Les chefs traditionnels ont un statut officiel reconnu par la Constitution tchadienne depuis l’indépendance. C’est ainsi que le ministre de l’administration du Territoire a signé, il y a quelques jours, un décret qui élève trois chefs traditionnels du Sud au rang de sultan. Ce geste qui a été interprété comme une volonté de «réparer une injustice» a été beaucoup salué, mais également, suscité une énorme polémique.

Jusqu’ici, au Tchad, les chefs traditionnels n’avaient pas le même rang protocolaire ni le même salaire. Le pouvoir avait placé au sommet de la pyramide les sultans issus de l’espace arabo-musulman. Le gouvernement de transition vient de «réparer une injustice qui durait depuis longtemps» en élevant trois chefs traditionnels du Sud: le Gong de Léré, le Wang Doré et le Mbang de Bedaya, au même rang que les sultans.

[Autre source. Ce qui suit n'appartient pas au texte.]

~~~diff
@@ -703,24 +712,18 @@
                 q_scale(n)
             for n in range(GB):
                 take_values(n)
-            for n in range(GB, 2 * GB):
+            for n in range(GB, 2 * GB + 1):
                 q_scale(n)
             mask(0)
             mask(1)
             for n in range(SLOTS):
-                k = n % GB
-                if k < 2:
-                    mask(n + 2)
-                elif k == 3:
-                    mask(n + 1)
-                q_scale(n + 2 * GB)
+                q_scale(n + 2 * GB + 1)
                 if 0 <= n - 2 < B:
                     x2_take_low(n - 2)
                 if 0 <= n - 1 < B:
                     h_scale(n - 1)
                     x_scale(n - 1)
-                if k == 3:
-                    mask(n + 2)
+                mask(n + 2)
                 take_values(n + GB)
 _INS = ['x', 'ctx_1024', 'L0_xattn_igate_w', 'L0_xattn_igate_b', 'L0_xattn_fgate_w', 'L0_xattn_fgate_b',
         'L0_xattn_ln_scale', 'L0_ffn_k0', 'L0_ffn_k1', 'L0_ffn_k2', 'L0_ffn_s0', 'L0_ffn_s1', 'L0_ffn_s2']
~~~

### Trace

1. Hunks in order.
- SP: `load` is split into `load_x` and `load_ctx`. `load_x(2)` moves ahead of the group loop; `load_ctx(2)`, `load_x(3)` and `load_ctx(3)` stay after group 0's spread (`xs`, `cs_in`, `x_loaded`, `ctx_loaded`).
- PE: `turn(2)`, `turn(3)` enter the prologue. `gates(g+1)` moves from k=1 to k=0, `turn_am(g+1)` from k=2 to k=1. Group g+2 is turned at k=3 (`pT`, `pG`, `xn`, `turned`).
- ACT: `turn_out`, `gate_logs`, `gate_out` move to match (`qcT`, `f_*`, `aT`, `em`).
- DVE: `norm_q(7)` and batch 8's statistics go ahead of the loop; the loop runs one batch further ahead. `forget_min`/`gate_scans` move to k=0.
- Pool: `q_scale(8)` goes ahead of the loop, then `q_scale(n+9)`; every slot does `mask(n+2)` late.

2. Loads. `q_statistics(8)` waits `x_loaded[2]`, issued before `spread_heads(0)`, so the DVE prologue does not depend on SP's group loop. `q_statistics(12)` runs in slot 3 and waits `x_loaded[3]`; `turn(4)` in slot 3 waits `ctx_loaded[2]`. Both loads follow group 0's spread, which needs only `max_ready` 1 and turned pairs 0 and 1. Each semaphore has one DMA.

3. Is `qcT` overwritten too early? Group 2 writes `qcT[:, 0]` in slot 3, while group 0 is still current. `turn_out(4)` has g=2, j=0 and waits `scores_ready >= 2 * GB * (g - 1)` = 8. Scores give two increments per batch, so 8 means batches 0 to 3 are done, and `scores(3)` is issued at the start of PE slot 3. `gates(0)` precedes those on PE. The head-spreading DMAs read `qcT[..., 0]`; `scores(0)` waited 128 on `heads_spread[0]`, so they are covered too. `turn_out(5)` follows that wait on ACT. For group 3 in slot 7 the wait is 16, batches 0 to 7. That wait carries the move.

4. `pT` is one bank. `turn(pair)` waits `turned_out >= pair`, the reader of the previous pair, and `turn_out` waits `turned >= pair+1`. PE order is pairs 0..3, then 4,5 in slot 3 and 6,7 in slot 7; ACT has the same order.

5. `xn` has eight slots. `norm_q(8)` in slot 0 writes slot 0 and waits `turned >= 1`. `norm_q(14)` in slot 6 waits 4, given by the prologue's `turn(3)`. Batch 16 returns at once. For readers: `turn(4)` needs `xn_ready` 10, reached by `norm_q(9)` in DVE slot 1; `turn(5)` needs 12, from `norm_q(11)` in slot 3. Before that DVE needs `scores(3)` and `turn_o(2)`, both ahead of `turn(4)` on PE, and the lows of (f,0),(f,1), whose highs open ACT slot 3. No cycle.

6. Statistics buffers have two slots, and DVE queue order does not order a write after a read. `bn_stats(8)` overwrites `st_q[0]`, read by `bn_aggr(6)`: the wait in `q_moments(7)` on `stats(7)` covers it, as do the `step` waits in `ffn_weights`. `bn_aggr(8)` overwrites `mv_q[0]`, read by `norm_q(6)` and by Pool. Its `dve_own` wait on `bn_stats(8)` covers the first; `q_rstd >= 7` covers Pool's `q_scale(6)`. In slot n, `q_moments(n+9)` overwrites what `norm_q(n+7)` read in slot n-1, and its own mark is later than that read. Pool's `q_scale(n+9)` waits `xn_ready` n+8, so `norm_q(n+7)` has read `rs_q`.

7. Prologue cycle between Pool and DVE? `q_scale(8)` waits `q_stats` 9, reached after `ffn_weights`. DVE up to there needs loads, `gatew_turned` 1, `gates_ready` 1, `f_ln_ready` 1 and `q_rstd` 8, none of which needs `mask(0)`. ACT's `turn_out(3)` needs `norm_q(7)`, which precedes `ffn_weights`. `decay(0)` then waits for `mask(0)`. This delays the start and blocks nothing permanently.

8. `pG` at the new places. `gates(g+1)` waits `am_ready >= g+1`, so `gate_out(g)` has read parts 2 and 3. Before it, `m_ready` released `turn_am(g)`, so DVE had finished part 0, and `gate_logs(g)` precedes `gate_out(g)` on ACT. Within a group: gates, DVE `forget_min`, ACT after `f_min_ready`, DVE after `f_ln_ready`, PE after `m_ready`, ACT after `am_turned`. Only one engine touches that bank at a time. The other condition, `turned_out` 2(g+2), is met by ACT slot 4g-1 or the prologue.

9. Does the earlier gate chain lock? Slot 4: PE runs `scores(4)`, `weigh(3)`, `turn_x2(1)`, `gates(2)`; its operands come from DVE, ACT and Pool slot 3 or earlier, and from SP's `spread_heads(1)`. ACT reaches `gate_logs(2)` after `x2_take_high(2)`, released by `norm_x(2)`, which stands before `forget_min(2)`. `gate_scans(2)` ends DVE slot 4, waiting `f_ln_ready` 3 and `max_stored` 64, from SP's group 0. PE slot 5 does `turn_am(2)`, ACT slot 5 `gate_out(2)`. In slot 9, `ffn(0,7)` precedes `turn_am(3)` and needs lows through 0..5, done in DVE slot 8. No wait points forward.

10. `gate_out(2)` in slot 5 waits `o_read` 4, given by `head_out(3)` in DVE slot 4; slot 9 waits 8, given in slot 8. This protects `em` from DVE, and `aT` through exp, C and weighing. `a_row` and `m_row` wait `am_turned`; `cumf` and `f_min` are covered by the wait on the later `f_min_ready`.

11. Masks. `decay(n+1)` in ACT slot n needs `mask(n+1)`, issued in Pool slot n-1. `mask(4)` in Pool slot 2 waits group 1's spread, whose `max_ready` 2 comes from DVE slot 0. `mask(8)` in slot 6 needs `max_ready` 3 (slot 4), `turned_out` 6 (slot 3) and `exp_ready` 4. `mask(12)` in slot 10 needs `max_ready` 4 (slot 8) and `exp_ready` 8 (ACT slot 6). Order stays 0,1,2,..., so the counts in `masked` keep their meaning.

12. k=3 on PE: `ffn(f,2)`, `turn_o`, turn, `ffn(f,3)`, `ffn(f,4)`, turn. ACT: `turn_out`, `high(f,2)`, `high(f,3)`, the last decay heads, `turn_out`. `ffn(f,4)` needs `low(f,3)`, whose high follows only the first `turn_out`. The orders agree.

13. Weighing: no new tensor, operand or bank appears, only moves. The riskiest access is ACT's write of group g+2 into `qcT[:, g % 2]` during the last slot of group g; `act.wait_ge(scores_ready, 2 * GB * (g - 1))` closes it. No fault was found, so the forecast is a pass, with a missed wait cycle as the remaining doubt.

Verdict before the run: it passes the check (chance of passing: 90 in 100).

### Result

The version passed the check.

«Par le passé, il existait des sultanats, notamment dans le Ouaddaï, dans le Kanem, mais il y avait aussi le Gong de Léré qui régnait jusqu’à la frontière du Nigeria. Ils avaient des domaines plus vastes, mais ils n’avaient pas les mêmes avantages que leurs confrères du Nord appelés sultans. Aujourd’hui, par ce décret, ces trois chefs traditionnels et coutumiers, qui sont aussi des chefs spirituels au Sud, vont bénéficier de ces avantages. En soi, c’est une très bonne chose. Ils ont réparé une situation qui était conflictuelle, une discrimination», analyse le politologue Ngarlem Toldé.
Cependant, les manifestations de joie se sont vite doublées d’une vive polémique suscitée par les termes utilisés dans le décret ministériel qui parle d’élever ces chefs traditionnels «au rang de sultan», des mots qui ont tout de suite enflammé certains, car beaucoup dénoncent une volonté d’islamiser le Sud animiste et chrétien ou encore une forme de dédain.
Un haut cadre de la Primature a tenté de calmer les esprits en regrettant «une formulation maladroite», avant de corriger que «le ministre voulait dire qu’ils sont élevés au même rang que les sultans», et en appelant à «se focaliser plutôt sur ce premier pas vers plus d’égalité et de justice au Tchad».